- TASK TO COMPLETE
Locate each line with the string "stop" in the listing below and copy it.

- DATA UNDER STUDY
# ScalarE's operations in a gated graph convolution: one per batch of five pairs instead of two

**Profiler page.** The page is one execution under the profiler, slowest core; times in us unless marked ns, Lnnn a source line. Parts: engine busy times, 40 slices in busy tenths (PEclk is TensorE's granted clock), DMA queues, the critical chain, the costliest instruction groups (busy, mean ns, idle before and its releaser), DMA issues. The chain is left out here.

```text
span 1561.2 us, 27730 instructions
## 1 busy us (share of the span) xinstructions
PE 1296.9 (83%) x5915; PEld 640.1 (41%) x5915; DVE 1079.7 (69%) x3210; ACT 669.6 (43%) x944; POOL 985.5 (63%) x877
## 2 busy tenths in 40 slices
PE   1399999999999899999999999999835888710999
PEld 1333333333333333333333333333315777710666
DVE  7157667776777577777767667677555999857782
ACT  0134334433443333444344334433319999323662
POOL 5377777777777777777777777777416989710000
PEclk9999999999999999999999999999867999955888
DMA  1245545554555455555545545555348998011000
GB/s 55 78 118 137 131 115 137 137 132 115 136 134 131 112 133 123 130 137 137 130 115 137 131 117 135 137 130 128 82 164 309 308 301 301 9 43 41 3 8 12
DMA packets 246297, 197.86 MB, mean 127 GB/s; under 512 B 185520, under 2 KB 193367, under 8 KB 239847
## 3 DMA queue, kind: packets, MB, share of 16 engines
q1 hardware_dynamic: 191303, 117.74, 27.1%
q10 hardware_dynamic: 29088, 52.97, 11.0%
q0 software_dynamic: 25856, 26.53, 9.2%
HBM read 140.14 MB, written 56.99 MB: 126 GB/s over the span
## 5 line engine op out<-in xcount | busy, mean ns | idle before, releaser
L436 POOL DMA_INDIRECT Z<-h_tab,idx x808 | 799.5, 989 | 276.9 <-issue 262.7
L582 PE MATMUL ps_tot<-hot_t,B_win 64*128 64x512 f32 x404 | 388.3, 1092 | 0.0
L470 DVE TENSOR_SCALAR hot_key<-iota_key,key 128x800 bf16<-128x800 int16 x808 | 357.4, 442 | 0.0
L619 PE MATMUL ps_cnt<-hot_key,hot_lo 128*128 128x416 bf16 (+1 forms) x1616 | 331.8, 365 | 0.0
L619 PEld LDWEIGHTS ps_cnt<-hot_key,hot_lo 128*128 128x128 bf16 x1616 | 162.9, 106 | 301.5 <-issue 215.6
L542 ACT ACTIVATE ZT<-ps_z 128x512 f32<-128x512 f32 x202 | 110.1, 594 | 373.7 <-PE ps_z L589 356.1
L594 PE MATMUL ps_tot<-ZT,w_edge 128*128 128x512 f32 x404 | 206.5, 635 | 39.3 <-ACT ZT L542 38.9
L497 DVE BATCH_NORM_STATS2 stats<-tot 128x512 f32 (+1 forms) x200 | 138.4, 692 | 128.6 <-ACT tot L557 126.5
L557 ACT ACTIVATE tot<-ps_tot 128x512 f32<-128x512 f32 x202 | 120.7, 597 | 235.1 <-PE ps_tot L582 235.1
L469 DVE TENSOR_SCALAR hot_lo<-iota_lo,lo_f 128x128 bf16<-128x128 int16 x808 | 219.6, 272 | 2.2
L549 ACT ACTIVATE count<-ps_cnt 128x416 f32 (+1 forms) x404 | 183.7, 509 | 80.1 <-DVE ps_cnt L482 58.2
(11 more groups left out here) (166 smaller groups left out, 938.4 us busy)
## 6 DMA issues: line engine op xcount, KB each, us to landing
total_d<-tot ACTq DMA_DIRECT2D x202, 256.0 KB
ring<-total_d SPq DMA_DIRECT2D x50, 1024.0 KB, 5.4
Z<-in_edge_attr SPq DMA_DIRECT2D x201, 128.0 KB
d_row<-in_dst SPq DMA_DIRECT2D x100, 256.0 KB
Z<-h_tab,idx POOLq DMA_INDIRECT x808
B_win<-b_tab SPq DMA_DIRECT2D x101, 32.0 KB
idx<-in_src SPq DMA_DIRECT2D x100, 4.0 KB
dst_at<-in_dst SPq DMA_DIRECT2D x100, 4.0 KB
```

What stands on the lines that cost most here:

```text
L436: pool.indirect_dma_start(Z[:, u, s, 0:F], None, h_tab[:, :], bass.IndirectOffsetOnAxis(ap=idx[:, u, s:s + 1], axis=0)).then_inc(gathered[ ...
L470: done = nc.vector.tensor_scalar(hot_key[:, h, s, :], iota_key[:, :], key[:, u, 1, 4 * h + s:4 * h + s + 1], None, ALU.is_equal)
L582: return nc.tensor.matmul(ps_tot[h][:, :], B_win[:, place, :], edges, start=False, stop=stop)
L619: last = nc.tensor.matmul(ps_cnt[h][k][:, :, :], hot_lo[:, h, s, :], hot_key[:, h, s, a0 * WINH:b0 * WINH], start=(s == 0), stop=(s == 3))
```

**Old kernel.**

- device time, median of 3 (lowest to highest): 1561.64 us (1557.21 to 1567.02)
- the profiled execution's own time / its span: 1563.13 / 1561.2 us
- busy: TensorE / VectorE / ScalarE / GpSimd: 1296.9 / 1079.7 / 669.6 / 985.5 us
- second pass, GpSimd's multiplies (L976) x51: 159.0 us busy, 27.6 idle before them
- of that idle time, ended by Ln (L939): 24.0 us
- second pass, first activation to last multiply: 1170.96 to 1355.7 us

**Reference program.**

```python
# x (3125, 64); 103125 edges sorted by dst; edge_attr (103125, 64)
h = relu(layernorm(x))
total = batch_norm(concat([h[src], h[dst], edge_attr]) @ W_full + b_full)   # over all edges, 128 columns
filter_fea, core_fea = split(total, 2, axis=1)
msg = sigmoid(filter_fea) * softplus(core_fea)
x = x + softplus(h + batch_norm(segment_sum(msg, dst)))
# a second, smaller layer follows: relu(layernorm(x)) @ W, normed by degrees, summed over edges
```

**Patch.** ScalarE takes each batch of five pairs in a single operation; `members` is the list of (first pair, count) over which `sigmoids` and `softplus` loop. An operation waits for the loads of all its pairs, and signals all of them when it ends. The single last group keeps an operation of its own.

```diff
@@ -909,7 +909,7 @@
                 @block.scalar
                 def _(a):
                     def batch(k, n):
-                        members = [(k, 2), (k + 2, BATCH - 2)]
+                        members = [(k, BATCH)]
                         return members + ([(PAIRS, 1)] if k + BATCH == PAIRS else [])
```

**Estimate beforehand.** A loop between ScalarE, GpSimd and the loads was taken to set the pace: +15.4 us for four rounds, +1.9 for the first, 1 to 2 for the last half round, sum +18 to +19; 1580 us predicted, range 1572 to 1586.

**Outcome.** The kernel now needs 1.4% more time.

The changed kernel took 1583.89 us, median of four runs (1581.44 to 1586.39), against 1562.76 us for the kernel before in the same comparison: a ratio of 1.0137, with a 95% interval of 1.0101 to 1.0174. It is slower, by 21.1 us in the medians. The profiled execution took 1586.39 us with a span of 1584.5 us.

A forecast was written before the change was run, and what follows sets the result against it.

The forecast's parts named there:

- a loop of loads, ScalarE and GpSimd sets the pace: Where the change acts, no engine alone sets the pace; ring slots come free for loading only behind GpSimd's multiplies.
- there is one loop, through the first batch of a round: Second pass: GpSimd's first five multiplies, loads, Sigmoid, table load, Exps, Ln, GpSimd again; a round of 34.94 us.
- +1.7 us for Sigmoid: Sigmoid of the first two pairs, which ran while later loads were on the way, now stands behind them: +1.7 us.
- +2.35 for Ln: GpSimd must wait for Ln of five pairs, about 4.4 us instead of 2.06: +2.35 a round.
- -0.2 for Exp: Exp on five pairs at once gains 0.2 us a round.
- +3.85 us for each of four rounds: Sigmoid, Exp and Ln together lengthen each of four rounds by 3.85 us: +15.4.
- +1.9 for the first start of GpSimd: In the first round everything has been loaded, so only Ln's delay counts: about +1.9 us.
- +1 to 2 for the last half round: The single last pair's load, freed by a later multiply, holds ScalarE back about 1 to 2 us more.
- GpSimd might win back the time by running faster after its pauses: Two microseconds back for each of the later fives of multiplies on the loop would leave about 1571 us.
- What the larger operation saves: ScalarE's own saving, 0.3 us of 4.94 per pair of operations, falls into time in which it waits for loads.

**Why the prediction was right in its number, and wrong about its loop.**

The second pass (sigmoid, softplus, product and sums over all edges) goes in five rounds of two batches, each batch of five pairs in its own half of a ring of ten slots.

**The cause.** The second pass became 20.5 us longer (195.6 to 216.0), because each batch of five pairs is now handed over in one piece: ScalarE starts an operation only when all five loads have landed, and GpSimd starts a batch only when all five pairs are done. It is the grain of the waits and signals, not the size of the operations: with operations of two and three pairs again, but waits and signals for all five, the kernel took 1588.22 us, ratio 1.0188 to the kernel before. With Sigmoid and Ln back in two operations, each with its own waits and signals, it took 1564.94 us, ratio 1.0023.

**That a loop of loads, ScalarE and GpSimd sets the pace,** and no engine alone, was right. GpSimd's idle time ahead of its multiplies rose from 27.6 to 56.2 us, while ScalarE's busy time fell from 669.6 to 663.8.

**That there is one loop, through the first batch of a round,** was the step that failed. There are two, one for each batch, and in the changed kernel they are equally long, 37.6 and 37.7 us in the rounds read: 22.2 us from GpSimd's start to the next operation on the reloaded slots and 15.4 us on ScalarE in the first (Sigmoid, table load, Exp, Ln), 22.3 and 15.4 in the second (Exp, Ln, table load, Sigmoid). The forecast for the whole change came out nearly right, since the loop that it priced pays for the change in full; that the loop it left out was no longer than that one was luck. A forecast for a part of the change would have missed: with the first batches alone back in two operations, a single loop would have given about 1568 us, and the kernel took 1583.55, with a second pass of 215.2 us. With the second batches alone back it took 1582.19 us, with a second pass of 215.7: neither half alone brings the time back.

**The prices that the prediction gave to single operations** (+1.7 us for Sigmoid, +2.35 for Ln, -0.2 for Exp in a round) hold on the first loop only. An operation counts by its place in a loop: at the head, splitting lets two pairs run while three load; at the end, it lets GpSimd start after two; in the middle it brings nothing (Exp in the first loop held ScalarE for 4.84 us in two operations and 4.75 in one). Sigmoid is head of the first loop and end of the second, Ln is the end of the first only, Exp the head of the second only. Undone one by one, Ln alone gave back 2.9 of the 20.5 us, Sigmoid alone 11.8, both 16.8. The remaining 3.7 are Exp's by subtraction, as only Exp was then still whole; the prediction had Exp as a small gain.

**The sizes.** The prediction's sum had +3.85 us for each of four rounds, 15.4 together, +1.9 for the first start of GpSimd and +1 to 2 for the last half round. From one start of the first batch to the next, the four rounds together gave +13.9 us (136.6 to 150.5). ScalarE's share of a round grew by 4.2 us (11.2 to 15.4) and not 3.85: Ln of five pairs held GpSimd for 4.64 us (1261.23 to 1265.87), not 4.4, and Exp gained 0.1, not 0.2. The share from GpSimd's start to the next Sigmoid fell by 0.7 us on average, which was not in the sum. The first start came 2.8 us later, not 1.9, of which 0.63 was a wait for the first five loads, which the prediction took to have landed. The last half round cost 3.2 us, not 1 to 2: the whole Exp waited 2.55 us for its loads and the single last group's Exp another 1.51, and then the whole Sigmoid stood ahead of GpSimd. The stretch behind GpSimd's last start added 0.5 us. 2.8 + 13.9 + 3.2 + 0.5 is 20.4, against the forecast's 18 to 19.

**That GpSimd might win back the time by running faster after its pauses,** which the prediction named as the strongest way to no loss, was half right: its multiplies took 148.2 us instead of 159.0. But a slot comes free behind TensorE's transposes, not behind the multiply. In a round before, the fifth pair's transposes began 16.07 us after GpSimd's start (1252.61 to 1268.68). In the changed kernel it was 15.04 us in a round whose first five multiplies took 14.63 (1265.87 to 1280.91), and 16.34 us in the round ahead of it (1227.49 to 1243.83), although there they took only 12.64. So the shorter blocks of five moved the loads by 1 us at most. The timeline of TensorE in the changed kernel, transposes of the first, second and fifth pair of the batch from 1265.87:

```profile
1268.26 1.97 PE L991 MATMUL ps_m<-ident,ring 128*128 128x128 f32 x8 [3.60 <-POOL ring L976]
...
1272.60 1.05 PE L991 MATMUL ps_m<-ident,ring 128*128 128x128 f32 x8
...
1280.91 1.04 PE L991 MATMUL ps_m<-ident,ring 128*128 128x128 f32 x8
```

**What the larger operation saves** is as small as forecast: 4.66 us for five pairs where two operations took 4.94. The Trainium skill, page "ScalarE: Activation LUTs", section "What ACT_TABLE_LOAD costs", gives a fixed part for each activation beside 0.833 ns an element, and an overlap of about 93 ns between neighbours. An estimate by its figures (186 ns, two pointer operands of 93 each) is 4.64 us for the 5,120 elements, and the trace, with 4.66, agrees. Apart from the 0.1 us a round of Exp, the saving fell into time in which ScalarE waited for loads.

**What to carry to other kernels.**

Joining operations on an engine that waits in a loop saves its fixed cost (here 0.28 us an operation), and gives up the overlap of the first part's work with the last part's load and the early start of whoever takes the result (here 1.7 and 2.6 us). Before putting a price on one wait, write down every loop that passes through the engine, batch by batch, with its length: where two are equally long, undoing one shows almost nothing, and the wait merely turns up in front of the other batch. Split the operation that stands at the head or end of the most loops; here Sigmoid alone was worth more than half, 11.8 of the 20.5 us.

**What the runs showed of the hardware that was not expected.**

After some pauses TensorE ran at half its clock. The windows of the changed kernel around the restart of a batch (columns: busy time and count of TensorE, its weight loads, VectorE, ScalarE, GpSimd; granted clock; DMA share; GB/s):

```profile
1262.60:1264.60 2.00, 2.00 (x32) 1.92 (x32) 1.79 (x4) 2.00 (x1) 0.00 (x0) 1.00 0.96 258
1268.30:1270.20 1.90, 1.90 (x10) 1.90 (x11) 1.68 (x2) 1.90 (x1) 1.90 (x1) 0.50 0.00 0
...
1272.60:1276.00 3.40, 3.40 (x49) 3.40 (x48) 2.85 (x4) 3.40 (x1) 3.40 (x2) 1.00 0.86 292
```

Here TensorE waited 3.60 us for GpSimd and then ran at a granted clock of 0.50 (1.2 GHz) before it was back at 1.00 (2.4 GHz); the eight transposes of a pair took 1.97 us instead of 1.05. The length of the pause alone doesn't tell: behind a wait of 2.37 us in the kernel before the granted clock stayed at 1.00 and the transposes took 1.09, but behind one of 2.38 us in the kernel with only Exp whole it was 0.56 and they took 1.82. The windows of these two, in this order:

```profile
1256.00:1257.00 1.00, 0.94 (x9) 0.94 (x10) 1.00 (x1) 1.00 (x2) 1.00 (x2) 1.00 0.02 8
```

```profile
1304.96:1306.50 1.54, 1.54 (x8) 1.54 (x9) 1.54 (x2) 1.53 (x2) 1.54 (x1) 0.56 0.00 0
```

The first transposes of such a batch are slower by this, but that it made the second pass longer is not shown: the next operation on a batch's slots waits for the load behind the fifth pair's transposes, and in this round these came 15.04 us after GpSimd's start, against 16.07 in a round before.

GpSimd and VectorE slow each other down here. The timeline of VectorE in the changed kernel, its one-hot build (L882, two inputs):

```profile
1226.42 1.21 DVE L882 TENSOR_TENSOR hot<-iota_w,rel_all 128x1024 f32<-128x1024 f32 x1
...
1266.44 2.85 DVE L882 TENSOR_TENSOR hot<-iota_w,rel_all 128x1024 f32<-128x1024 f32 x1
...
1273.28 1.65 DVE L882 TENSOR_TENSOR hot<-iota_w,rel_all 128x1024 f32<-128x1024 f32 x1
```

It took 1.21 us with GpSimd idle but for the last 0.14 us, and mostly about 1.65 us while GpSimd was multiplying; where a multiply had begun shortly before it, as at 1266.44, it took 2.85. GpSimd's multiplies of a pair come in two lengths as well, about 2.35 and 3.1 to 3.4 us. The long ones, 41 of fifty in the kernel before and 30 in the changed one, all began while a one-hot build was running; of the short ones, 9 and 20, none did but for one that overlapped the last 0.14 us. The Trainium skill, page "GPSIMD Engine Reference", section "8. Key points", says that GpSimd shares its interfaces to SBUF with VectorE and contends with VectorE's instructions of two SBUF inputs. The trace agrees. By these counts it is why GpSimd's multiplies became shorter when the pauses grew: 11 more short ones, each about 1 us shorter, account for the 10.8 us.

- EXPECTED ANSWER
L582: return nc.tensor.matmul(ps_tot[h][:, :], B_win[:, place, :], edges, start=False, stop=stop)
L619: last = nc.tensor.matmul(ps_cnt[h][k][:, :, :], hot_lo[:, h, s, :], hot_key[:, h, s, a0 * WINH:b0 * WINH], start=(s == 0), stop=(s == 3))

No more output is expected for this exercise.